Please output exactly the part of the records below that opens with the line containing "L3_xattn_bo: float32 [512]" and closes with the line containing "L0_ffn_w1: float32 [2, 256, 1364]", both lines included, and nothing else.

[Stored data]
# # #

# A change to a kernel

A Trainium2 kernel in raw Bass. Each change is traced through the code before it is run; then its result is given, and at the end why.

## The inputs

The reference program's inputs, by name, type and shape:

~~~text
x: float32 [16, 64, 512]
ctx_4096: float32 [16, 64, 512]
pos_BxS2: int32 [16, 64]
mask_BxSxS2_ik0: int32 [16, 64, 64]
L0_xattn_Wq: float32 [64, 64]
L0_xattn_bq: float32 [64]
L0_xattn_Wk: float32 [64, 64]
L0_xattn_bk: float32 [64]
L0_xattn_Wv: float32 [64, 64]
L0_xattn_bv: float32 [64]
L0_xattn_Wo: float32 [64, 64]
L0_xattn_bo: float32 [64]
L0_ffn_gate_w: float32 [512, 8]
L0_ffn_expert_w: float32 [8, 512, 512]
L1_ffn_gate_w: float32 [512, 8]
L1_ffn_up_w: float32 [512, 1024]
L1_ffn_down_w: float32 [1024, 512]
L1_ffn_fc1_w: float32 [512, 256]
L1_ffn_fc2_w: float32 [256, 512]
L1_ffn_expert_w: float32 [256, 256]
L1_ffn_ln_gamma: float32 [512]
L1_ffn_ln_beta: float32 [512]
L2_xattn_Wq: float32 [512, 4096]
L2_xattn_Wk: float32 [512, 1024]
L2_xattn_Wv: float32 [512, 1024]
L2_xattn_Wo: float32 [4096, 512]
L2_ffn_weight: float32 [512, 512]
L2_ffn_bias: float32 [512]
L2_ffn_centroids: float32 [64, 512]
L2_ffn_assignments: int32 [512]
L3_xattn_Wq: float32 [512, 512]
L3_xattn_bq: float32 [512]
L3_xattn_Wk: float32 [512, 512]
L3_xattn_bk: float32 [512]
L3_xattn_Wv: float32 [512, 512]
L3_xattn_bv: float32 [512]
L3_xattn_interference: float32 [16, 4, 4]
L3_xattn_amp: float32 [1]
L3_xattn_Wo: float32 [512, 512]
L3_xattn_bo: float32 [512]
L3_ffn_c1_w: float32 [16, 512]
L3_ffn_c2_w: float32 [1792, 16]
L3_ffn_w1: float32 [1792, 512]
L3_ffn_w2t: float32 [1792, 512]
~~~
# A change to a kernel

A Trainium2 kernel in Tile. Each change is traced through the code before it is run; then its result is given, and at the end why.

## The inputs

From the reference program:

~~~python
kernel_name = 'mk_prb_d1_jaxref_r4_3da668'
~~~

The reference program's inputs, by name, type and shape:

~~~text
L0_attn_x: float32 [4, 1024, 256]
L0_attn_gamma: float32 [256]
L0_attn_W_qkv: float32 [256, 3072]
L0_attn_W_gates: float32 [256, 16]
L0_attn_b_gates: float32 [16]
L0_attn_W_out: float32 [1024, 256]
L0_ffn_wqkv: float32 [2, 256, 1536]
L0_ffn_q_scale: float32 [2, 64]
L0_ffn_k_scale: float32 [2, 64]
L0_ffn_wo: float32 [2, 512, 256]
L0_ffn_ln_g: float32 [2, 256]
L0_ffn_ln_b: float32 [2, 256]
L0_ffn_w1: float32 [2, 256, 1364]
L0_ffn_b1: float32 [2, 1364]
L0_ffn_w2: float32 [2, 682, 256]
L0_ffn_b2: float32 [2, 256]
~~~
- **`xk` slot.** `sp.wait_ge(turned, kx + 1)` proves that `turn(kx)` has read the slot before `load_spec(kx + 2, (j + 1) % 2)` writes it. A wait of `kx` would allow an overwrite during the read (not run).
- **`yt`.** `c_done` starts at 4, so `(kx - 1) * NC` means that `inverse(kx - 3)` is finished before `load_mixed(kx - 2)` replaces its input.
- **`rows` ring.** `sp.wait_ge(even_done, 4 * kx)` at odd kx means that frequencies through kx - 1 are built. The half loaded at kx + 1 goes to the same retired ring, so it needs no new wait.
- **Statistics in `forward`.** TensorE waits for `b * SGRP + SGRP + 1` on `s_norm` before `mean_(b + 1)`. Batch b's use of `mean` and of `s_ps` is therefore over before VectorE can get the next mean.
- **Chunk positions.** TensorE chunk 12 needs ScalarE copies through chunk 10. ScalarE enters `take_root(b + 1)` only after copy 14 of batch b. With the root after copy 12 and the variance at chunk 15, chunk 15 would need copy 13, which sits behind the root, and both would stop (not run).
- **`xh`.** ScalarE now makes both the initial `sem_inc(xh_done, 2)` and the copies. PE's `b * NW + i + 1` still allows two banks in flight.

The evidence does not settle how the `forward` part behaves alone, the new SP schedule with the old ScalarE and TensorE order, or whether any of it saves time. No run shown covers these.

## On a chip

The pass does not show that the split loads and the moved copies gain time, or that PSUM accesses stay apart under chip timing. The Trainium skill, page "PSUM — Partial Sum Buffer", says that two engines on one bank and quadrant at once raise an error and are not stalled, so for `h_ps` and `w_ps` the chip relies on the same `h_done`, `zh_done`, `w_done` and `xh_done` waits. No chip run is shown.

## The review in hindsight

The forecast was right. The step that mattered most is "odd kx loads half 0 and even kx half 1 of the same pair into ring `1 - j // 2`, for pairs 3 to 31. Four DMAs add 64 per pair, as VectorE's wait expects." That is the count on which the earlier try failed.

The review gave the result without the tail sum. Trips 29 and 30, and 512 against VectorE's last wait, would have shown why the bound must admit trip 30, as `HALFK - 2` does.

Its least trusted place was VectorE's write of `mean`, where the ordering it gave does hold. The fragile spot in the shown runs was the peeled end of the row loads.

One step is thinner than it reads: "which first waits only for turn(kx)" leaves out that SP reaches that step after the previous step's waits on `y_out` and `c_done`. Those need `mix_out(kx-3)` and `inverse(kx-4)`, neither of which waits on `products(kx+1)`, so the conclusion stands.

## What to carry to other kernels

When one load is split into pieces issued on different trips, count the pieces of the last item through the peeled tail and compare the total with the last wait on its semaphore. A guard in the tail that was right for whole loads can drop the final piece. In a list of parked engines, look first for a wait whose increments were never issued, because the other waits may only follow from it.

# # #

Solution
L3_xattn_bo: float32 [512]
L3_ffn_c1_w: float32 [16, 512]
L3_ffn_c2_w: float32 [1792, 16]
L3_ffn_w1: float32 [1792, 512]
L3_ffn_w2t: float32 [1792, 512]
~~~
# A change to a kernel

A Trainium2 kernel in Tile. Each change is traced through the code before it is run; then its result is given, and at the end why.

## The inputs

From the reference program:

~~~python
kernel_name = 'mk_prb_d1_jaxref_r4_3da668'
~~~

The reference program's inputs, by name, type and shape:

~~~text
L0_attn_x: float32 [4, 1024, 256]
L0_attn_gamma: float32 [256]
L0_attn_W_qkv: float32 [256, 3072]
L0_attn_W_gates: float32 [256, 16]
L0_attn_b_gates: float32 [16]
L0_attn_W_out: float32 [1024, 256]
L0_ffn_wqkv: float32 [2, 256, 1536]
L0_ffn_q_scale: float32 [2, 64]
L0_ffn_k_scale: float32 [2, 64]
L0_ffn_wo: float32 [2, 512, 256]
L0_ffn_ln_g: float32 [2, 256]
L0_ffn_ln_b: float32 [2, 256]
L0_ffn_w1: float32 [2, 256, 1364]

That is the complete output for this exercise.